What Happened to China?
Like Seru, Stephen Haber and his colleagues used big data to analyze economic growth. To build their geographical representation of economically powerful regions, they geocoded every major city in the world and, using a variety of sources, researched the level of economic activity at 100-year intervals. The study took three years.
During the period when China was economically more advanced than the West, it traded goods like spices, silk, and tea for silver. At the time, the West had little else that the Chinese needed, Haber says. But that changed, and by 1800 the West had pulled ahead. Innovation made the difference — modern chemistry, steam power applied to transportation, and interchangeable parts — but not just innovations in technology. Modern economic growth also came from organizational innovations in the military, transportation, and the legal and financial worlds, Haber says.
One major example: the concept of the patent as a tradable property right.
“Places where people were free to experiment, to simultaneously compete and cooperate through a market where no one was in charge of deciding which technologies would be adopted, which would be rejected, and which would be forbidden, flourished,” Haber says.
Historically, China took the opposite approach: The state wielded the power to reject certain technologies. For example, the development of railroads was drastically slowed by China’s emperor because he feared their spread would undo the agrarian society and threaten his rule, Haber says.
That lesson, he says, should not be lost on today’s leaders. “If there is a threat to prosperity, it comes from people who believe they are doing good by using the power of the state to decide which innovations are just and which are unjust.”
How Are Productivity and Inequality Linked?

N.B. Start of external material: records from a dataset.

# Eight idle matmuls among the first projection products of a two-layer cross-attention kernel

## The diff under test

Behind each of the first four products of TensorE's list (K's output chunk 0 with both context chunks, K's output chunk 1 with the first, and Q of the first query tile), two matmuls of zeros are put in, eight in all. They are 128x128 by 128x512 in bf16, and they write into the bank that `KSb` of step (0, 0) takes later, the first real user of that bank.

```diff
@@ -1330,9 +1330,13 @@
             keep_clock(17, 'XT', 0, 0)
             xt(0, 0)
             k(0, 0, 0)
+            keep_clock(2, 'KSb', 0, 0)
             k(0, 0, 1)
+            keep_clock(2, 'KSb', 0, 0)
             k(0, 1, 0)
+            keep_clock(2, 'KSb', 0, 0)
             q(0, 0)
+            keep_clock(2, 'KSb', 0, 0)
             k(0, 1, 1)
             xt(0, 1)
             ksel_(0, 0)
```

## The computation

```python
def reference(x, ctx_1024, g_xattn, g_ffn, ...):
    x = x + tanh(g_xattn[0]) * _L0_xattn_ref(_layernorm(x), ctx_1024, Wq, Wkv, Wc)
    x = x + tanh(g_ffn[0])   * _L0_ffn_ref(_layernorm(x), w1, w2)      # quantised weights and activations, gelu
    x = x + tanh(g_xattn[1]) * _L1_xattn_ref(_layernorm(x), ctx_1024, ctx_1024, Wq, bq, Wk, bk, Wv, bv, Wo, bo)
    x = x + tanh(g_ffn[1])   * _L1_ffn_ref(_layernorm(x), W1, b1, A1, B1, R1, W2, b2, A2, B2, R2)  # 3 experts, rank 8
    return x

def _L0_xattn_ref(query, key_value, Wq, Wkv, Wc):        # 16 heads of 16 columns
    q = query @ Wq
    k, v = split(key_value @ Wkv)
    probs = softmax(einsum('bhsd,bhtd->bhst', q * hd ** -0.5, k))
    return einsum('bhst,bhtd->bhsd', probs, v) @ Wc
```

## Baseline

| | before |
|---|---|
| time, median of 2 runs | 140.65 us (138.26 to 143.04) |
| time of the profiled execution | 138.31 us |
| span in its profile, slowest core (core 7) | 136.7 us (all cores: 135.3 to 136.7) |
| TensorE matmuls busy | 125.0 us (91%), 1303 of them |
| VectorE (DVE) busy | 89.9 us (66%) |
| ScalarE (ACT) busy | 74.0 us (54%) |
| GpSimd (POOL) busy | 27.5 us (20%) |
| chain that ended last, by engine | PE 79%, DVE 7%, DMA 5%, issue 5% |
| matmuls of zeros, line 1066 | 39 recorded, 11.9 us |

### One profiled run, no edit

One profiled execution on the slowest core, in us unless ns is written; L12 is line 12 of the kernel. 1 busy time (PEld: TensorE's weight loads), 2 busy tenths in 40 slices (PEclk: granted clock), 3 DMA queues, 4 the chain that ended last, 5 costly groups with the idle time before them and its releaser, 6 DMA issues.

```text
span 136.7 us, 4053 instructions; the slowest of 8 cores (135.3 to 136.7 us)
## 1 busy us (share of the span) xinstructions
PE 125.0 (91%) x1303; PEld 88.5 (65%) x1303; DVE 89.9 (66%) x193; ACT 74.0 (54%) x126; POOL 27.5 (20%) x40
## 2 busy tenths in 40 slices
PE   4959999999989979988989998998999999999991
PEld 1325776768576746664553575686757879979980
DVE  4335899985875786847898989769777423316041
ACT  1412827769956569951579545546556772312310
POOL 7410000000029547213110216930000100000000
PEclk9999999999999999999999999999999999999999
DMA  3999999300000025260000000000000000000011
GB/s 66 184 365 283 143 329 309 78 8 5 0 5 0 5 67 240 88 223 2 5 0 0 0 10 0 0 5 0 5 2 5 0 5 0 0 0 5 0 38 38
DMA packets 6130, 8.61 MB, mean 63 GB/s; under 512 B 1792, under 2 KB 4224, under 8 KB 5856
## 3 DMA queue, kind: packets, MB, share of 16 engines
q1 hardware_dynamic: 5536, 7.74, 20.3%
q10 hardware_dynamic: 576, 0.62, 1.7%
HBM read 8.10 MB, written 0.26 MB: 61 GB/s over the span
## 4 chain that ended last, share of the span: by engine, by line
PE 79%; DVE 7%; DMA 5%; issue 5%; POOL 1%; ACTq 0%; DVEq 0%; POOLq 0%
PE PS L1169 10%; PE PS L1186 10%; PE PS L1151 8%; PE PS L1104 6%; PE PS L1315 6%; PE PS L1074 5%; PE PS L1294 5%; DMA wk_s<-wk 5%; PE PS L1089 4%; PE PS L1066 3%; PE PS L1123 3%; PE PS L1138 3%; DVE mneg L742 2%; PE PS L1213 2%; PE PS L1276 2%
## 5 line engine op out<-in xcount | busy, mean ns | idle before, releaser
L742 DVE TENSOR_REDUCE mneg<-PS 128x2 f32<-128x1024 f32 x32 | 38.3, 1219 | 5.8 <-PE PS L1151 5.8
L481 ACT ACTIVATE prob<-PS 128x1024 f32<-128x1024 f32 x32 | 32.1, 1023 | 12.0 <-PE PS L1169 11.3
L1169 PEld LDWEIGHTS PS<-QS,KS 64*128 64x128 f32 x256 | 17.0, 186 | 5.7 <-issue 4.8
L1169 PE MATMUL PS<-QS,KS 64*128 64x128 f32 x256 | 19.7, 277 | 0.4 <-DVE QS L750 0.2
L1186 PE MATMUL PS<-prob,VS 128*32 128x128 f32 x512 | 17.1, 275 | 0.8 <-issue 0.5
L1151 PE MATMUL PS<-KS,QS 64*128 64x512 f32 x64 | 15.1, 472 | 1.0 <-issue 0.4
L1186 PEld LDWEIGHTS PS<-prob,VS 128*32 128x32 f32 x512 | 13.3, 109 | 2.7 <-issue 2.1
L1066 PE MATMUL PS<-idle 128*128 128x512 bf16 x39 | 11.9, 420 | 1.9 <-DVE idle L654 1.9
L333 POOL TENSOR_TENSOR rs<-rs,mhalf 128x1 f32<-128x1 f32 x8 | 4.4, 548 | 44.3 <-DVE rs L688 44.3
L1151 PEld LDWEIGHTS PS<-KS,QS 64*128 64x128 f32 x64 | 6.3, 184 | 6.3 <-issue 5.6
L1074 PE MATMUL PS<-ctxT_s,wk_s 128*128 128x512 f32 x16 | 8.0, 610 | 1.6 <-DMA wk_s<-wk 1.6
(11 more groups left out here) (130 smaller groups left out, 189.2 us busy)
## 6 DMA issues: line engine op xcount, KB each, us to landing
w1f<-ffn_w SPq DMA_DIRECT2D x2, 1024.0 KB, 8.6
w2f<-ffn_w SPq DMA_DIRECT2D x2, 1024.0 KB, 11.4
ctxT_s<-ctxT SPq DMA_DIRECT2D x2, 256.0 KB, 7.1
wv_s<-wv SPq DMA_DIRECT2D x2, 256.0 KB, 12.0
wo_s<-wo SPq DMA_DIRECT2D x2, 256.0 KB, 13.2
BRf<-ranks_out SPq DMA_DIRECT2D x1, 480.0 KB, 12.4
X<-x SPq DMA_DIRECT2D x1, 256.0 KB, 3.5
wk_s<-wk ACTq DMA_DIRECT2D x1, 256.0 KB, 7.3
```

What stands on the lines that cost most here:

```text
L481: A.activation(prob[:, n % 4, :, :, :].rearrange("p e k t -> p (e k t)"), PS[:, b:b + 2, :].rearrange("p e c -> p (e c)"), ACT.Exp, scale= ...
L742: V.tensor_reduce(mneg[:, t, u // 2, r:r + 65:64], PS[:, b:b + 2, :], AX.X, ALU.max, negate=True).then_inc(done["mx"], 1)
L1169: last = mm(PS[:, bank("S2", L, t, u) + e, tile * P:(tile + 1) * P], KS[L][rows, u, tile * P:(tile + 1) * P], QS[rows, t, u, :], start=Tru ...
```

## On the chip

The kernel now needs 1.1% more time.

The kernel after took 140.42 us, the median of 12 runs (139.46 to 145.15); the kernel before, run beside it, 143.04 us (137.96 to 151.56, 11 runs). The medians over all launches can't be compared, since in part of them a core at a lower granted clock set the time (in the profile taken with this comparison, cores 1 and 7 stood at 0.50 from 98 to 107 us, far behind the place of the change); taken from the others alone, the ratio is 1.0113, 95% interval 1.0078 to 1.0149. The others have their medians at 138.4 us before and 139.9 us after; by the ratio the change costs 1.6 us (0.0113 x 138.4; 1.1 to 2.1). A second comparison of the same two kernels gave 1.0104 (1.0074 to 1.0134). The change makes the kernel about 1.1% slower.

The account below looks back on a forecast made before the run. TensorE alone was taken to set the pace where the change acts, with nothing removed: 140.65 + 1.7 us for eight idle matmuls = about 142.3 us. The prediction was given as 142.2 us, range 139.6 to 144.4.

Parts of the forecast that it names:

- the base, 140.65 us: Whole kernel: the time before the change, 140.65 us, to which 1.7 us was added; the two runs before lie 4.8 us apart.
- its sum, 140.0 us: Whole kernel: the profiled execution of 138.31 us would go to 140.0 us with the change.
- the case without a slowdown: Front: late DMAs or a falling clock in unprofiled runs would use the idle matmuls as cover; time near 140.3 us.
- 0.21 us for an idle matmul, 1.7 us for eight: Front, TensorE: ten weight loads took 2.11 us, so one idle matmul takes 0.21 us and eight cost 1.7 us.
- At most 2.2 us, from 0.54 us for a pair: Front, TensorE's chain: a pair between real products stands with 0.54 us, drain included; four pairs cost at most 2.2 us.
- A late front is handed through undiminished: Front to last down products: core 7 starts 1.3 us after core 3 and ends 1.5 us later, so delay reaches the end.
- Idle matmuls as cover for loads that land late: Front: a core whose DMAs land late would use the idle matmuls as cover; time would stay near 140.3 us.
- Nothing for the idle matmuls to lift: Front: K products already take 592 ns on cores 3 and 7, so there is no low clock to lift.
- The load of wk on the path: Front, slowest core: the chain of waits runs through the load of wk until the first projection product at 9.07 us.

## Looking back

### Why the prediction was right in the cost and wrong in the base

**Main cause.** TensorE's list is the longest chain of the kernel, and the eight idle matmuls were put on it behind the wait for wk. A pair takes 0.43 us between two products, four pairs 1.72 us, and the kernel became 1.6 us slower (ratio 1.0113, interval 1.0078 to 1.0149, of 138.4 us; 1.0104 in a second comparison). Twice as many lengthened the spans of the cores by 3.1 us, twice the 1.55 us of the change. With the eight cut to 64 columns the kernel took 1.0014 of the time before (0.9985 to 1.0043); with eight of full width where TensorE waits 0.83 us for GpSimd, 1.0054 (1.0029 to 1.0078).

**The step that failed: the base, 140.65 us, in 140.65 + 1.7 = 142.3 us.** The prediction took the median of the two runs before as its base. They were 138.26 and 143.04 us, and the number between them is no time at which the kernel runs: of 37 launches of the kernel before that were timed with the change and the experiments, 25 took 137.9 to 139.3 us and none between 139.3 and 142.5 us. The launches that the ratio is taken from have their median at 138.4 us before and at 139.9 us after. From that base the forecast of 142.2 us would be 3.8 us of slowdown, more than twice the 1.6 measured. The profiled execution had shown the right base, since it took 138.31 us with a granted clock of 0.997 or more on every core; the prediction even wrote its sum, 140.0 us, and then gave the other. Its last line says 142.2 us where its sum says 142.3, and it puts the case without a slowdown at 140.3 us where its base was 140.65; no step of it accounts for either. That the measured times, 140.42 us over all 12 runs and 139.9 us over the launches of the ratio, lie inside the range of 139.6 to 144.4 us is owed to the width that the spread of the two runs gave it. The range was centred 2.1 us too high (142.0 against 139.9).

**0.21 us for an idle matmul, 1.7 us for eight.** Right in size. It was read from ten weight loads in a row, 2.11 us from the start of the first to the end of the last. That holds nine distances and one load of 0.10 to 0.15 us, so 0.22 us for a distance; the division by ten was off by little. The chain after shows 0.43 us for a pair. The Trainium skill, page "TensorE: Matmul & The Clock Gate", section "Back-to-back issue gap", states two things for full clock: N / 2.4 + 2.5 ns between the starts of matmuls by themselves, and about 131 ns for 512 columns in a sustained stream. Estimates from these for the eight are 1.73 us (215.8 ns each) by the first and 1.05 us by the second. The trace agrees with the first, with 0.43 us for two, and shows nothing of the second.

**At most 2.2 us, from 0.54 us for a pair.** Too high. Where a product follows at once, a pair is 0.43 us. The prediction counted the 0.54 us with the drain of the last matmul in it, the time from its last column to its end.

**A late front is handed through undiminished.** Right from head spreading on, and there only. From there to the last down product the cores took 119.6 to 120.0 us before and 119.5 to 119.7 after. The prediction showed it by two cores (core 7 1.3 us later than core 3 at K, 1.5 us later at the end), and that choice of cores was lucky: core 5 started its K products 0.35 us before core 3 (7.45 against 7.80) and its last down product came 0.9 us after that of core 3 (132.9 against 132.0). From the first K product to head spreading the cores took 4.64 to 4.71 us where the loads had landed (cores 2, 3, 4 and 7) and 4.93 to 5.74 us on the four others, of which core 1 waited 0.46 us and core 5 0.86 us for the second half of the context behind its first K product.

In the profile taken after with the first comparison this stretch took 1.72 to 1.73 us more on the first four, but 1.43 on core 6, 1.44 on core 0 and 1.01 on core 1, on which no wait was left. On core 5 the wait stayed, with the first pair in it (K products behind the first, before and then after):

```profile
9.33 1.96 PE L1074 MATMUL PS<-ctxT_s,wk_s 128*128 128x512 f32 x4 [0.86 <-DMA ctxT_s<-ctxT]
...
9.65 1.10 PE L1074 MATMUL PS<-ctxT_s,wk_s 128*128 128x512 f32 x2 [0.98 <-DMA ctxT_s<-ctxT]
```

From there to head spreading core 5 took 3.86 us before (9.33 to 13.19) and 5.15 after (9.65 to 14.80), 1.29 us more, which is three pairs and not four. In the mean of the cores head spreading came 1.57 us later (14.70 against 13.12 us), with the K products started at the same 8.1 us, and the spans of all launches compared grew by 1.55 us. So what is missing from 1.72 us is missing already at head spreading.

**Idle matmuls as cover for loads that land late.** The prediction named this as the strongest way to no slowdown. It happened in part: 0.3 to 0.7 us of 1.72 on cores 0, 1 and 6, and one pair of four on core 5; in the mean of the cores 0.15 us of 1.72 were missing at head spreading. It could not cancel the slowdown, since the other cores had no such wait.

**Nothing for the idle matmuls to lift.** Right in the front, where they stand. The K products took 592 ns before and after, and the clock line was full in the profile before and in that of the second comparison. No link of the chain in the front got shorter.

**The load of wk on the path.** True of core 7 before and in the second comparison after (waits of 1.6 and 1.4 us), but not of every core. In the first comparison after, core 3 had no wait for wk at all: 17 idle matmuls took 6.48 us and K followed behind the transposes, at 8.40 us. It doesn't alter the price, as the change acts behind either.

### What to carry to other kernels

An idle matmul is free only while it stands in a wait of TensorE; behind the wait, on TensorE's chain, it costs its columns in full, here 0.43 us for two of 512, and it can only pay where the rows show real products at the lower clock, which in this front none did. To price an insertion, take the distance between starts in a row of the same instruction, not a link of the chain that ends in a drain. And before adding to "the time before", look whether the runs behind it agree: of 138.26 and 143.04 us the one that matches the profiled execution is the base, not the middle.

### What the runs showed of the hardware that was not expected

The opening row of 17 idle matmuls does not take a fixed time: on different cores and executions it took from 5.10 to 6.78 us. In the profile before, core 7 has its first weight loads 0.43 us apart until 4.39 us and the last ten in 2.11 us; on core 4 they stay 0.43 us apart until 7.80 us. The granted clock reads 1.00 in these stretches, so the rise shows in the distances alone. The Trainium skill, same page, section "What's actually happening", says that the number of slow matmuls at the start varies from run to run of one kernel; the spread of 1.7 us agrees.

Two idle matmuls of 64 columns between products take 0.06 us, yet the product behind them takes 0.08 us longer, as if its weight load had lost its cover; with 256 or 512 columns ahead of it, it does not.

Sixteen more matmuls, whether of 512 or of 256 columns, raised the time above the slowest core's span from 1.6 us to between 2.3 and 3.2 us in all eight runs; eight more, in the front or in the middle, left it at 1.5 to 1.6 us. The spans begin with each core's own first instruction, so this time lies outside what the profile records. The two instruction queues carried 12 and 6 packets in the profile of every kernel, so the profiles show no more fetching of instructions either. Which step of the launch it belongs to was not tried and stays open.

There are two ways to achieve economic growth: Add population or make people more productive, says Edward Lazear, a professor of economics at Stanford GSB. Economic growth in the 20th century was tremendous. The standard of living doubled every 33 years, but that made a challenging target for the 21st century. Slower population growth and aging of the current population imply that we will need productivity increases to do more of the work in the future.
Productivity feeds into wage growth, but as productivity has slowed in recent years, so have wages, Lazear says. In the late 1990s, productivity grew by about 3% a year; now it’s only about one-third of that. So it’s no surprise that wages have also been flat. But the pain of flat wages is not shared equally throughout the population.
The productivity — and wages — of highly educated workers has soared over the last 30 years. But the opposite is true for less educated segments of the population.
Making matters worse, the industries that have grown are the ones that employ highly educated workers, while the industries that have shrunk are the ones employing people with less education.
However, artificial intelligence and other technologies are not to blame and will not put everyone out of work, Lazear says. As measured by participation in the labor force, jobs as a whole don’t disappear when new technologies change the nature of work. There was never a transformation as radical as the Industrial Revolution, he notes, yet the labor force grew.
“The concern is not that people won’t be working. The concern is that they will work in crummy jobs,” Lazear says. To alleviate the problem, it will be necessary to rethink education and job training. The key, Lazear says, is this: “Lower the skills gap.”